Aus Sicht des Steuerpflichtigen stellt sich häufig die Frage, was ist die richtige elektronische Kasse? Welche ist manipulationssicher und GoBD-konform? Welche Kasse ist durch meine Mitarbeiter am einfachsten zu bedienen und dennoch am sichersten? Mit welcher Kasse habe ich in einer Betriebsprüfung keine Probleme und keinen Ärger? Damit ist die Anforderung aus Sicht des Unternehmers an die Kasse sehr einfach definiert: Die Kasse muss möglichst günstig sein, einfach zu bedienen sein, sie muss die betrieblichen Bedürfnisse anpassungsfähig sein und fälschungssicher sein und in der nächsten BP bestehen.

Leistungsspektrum des Kassenaufstellers

Aus Sicht des Kassenaufstellers sind diese Wünsche bis auf den Preis relativ einfach zu bedienen: Es gibt ganz viele verschiedene Kassensysteme und je mehr Einstellungsmöglichkeiten es gibt, umso komplizierter wird die Kasse. Wünscht der Kunde Mobile Geräte, sind das schon größere elektronische Aufzeichnungs System und wie bei jeder Computer, natürlich auch diese manipulieren, Manipulation CDs oder Sticks einbauen und das Ergebnis verfälschen.
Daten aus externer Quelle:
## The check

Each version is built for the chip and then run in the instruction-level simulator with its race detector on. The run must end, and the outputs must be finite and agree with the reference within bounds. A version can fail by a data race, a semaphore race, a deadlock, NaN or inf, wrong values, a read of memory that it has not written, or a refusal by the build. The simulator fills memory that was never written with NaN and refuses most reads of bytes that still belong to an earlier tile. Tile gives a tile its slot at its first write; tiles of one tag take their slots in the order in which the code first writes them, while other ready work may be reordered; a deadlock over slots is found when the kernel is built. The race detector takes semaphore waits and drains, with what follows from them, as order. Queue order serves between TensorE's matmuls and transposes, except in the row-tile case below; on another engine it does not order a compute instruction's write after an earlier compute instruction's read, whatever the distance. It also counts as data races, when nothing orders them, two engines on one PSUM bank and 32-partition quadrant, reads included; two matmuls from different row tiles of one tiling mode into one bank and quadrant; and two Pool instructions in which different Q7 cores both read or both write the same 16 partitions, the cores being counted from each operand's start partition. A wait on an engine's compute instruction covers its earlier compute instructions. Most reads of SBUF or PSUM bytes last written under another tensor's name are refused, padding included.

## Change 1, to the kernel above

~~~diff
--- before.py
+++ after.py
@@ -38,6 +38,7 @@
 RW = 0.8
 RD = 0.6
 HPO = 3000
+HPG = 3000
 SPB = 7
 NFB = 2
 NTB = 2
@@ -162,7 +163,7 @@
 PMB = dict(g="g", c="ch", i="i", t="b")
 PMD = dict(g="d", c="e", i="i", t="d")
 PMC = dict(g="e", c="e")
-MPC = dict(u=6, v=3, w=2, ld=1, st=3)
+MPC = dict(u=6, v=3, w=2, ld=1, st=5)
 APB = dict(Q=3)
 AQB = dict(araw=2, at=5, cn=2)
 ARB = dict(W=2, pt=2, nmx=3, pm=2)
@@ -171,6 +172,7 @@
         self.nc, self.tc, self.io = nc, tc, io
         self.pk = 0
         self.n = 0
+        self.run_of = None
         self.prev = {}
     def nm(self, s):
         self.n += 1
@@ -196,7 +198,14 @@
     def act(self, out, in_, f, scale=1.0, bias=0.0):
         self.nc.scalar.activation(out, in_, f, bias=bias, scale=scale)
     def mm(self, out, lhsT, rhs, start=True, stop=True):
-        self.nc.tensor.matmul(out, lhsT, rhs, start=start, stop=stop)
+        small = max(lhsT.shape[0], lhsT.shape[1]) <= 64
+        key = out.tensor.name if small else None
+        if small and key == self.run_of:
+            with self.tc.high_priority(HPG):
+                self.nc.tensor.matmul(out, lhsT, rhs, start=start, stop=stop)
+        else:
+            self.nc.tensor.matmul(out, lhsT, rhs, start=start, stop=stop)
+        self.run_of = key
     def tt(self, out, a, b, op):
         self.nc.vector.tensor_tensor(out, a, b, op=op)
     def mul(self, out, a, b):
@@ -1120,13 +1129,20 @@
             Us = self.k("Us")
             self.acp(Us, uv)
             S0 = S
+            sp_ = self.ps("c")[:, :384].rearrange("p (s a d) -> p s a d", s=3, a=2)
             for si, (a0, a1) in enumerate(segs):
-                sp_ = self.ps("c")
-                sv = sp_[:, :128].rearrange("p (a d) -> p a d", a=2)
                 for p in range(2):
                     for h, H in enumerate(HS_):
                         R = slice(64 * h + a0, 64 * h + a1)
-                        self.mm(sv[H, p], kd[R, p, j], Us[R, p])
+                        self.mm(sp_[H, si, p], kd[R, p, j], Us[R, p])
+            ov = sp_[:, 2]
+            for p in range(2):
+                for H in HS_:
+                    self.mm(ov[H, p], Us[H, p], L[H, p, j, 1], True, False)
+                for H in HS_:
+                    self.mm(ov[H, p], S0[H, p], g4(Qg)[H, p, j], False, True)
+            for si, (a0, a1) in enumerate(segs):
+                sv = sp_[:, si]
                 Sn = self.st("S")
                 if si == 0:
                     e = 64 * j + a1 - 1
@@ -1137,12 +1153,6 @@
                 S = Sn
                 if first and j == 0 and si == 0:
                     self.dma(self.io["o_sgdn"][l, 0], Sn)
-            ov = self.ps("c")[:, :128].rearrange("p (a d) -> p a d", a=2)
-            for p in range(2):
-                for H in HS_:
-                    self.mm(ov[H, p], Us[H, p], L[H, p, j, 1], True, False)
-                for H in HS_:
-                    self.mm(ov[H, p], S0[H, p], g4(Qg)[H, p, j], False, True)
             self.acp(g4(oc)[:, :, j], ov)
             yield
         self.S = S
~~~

Mit der sofortigen Festschreibung und der TSE sollte aber die Fälschungssicherheit gewährleistet sein.

TSE

Im Hinblick auf die TSE sind derzeit noch keine Fälschungen bekannt, allerdings geht es um viel Bargeld und es wird irgendwann die erste Fälle geben, bei denen TSE-Kassen manipuliert worden sind. Man muss wohl kein Prophet sein um zu erahnen, dass es versuche geben wird, die TSE zu umgehen oder TSE Kassen zu manipulieren. Irgendwann wird es vielleicht Nachfolger-Sicherheitsmodule für die TSE geben, die dann noch besser noch sicherer sein sollen. So wird es wie bislang auch schon ein Wettlauf zwischen dem Bestreben sein, die Kassen sicher und korrekt zu führen und einer schwarzen Seite, die versucht, dies zu umgehen und Umsätze schwarz durchzuführen.
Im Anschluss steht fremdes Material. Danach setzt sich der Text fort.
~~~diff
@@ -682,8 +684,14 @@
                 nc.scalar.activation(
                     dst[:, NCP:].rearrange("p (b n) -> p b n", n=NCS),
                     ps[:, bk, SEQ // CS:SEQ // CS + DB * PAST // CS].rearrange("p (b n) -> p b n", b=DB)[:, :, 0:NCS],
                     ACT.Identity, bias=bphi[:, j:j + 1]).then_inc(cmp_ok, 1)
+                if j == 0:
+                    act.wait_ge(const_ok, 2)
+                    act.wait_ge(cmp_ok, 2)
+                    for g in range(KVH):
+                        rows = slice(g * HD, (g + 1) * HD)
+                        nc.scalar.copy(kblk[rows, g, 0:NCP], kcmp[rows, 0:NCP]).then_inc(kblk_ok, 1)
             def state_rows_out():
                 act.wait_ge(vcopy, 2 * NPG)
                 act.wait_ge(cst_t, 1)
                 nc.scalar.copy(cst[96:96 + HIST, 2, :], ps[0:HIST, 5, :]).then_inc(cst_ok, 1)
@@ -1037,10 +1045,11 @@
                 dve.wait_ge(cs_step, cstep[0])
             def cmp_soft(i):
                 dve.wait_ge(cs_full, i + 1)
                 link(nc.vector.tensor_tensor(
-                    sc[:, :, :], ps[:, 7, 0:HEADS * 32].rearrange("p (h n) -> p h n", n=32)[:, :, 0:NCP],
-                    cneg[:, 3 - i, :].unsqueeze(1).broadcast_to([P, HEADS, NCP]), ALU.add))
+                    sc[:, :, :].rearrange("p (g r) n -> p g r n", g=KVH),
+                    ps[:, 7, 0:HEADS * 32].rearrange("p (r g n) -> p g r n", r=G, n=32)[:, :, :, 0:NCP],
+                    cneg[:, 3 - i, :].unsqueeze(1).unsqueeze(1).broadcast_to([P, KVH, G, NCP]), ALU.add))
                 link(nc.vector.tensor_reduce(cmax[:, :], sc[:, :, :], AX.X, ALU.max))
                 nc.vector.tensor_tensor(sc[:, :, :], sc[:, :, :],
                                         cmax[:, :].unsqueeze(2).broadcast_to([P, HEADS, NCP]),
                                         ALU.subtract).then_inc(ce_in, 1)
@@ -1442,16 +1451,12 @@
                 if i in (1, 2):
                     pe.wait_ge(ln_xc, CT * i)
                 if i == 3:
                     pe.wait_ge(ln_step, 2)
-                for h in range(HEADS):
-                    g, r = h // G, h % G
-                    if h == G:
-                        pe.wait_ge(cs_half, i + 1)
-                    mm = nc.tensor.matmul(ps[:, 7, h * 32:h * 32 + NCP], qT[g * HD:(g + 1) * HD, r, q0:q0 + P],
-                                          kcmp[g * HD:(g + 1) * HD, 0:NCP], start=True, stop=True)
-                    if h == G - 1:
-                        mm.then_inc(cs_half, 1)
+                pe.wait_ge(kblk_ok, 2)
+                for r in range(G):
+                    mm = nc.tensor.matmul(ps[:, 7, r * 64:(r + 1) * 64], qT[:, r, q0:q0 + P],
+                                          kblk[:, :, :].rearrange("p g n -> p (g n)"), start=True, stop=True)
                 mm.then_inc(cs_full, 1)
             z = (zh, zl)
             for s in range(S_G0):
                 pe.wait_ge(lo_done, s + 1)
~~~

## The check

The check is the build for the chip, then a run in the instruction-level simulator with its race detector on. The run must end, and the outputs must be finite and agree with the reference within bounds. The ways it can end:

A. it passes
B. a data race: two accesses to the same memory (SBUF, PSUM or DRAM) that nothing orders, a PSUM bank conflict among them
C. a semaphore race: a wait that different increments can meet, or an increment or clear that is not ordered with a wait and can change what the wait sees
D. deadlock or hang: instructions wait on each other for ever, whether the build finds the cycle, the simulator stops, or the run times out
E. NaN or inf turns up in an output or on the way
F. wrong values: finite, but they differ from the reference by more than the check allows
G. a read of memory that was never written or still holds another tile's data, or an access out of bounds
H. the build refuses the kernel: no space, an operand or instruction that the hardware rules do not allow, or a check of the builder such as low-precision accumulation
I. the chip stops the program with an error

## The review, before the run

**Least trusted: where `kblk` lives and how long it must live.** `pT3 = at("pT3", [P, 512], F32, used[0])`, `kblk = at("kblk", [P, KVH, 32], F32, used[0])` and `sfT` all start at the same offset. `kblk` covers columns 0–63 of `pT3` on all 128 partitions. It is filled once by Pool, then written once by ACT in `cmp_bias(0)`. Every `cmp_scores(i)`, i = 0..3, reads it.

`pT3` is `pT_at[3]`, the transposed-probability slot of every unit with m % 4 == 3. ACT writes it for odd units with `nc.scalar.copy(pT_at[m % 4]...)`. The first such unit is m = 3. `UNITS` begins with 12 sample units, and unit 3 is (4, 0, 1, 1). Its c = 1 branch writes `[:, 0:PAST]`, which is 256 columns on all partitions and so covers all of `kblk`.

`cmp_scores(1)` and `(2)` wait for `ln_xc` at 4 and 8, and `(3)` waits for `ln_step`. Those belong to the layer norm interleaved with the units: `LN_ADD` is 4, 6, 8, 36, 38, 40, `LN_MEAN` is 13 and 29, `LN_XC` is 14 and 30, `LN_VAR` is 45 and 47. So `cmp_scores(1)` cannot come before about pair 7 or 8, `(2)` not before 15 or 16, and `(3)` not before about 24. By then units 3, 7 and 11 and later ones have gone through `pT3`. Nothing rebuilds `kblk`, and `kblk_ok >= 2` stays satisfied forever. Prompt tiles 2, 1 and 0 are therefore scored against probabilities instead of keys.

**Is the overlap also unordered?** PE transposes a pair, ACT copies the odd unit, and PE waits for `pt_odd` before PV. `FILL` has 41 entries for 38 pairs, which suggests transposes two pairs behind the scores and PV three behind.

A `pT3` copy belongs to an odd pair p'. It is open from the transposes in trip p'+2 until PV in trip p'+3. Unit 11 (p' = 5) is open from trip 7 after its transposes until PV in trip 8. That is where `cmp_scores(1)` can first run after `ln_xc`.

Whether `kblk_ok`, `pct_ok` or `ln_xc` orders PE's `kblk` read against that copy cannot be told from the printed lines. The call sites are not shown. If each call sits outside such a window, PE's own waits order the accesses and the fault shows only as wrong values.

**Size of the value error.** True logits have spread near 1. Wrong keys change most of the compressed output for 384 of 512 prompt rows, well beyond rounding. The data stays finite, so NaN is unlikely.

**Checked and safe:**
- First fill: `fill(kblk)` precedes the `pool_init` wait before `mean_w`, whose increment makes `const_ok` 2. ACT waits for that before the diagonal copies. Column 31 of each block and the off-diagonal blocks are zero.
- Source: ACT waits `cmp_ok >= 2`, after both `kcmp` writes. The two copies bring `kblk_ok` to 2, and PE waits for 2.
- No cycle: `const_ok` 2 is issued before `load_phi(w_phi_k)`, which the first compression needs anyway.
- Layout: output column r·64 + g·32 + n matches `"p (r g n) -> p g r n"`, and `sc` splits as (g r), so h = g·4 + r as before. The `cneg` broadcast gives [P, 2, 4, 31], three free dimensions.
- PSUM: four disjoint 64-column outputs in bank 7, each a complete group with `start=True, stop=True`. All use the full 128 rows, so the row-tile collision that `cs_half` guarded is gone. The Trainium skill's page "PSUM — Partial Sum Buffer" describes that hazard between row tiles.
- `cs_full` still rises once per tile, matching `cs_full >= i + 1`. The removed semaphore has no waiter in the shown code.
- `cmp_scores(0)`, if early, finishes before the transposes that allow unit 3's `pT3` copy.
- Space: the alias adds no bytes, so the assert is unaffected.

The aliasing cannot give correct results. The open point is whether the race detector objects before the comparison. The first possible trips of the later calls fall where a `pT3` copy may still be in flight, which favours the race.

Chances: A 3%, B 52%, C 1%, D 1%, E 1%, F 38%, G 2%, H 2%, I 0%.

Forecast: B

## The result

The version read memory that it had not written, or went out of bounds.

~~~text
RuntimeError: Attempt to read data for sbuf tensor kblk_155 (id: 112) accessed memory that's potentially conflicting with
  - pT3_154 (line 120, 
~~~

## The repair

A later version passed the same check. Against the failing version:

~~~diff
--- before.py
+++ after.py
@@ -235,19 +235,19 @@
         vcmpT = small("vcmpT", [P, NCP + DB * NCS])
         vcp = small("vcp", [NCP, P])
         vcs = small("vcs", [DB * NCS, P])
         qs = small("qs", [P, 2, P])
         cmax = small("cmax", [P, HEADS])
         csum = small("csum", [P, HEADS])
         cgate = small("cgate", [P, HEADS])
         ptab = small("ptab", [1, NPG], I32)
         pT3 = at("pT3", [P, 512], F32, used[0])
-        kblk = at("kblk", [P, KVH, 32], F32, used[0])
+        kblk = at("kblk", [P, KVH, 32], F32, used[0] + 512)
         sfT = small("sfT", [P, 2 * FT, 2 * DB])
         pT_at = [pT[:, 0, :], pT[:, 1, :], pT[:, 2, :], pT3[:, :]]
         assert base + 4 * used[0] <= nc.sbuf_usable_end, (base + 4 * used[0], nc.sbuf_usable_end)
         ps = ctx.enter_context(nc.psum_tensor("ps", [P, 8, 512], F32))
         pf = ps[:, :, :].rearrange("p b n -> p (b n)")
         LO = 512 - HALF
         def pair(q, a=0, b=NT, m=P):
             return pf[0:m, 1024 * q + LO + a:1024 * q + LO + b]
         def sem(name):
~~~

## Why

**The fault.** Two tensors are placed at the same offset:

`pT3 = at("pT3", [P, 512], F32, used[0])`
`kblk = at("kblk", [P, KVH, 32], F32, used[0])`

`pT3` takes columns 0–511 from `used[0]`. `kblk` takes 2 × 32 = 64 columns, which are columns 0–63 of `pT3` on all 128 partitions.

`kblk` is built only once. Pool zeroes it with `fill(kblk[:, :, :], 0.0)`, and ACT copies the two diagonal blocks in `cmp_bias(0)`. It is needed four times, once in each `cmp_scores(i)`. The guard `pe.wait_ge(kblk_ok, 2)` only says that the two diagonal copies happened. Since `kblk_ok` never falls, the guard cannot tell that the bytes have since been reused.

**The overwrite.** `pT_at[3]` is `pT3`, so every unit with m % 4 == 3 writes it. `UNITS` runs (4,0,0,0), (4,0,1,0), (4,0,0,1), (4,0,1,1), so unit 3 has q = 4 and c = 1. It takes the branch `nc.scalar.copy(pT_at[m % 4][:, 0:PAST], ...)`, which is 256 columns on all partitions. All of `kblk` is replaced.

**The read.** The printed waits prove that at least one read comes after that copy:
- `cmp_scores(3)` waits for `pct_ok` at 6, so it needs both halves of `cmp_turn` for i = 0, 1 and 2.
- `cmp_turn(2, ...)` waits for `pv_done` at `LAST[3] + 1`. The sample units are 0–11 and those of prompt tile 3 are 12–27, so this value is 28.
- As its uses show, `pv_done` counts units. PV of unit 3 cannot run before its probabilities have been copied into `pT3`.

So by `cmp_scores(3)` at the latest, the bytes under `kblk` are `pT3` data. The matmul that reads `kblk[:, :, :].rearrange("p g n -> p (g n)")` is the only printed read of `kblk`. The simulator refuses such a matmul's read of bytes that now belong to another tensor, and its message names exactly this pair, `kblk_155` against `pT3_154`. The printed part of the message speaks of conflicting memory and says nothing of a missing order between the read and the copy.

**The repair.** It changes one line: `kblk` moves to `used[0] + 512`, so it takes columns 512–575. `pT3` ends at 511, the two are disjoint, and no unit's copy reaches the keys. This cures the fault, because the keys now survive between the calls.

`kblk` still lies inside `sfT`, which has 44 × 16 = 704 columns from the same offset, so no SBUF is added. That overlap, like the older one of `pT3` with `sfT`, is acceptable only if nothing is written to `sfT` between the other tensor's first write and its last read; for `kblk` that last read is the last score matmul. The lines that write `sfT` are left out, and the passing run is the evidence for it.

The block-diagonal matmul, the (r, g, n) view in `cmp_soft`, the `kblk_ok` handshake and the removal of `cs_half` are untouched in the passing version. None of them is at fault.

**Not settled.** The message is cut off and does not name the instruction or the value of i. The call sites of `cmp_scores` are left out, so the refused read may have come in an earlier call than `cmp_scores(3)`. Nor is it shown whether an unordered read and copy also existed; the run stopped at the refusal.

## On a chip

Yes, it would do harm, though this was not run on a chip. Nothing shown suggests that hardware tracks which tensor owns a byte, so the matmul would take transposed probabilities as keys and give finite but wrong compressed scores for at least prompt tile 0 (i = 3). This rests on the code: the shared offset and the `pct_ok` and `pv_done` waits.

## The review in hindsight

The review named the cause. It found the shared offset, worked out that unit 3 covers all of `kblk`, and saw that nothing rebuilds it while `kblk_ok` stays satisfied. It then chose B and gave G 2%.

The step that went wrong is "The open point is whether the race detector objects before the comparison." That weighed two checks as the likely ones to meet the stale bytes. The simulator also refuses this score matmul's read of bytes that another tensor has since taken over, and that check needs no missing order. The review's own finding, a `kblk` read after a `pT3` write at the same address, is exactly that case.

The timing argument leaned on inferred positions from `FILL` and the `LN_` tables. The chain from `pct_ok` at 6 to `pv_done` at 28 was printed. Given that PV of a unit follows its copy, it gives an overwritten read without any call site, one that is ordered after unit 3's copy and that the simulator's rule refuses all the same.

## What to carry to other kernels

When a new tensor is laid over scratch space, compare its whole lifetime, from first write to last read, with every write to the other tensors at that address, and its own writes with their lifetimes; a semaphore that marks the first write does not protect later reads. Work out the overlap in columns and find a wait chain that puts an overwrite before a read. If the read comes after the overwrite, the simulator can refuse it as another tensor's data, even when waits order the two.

Geöffnete Kassenschublade ohne Bonierungen

Die einfachste Umgehung der Kasse ist es, die Aufzeichnungen gar nicht erst durchzuführen, um sie später zu löschen. Also werden die Umsätze außerhalb der Kasse gemacht. Dem sollen Bon-Ausgabe Verpflichtungen und Bonierverpflichtungen entgegenwirken. Gleichwohl gibt es immer wieder die Situation, in der der Kassierende hinter der geöffneten Ladenkasse steht und ohne zu Bonieren die Entgelte in die Kasse wirft und das Wechselgeld einfach herausgibt. Fragt man dann nach einem Bon, wird die Kassenschublade geschlossen, der Umsatz eingegeben und der Bon so erzeugt und herausgegeben. Vielleicht fragt sich der eine oder andere was passiert wäre, wenn man nun nicht nach einem Bon gefragt hätte ..? Dagegen soll die Belegausgabeverpflichtung helfen.

Tischrechner-Kasse

Man kann diese Kassen auch Tischrechnerkassen bezeichnen, weil im Regelfall ein Tischrechner neben der Kasse legte und dann mehrere Artikel so einfach in dem Tischrechner addiert werden können und der Gesamtpreis dann sich auf dem Tischrechner abbildet, der natürlich den Umsatz nicht moniert.

Sichtweise des Steuerberaters

Aus Sicht des Steuerberaters und der Steuerfachgehilfin: Können Sie Probleme bekommen, wenn Sie einfach alle Unterlagen buchen, wie sie vom Steuerpflichtigen eingereicht werden? Ist nicht der Steuerpflichtige allein verantwortlich für seine Kassenführung?

Fall zur richtigen Kassenführung

Es begann mit der Kassennachschau …

Bei einem Steuerpflichtigen erfolgte eine Kassennachschau. Der Steuerberater erfährt dies erst am nächsten Tag. Die Kassenschau war am Vorabend von 20:10 Uhr bis 21:30 Uhr. Die Kassendaten habe der Prüfer mitgenommen. Der Kassensturz habe einen zu hohen Bestand von 119,60 € ergeben. Der Prüfer hinterließ lediglich eine Visitenkarte mit einer handschriftlich darauf vermerkten Telefonnummer. Er würde sich melden, hatte er noch gesagt. … damit entschwand er mit den Kassendaten und dem Protokoll über den Kassensturz.

trügerische Ruhe

In den nächsten Tagen passiert nichts. Der Steuerberater ruft auftragsgemäß mal bei dem Kassennachschauer an. Doch der ist auf einem Außentermin unterwegs. Er verspricht einen Rückruf.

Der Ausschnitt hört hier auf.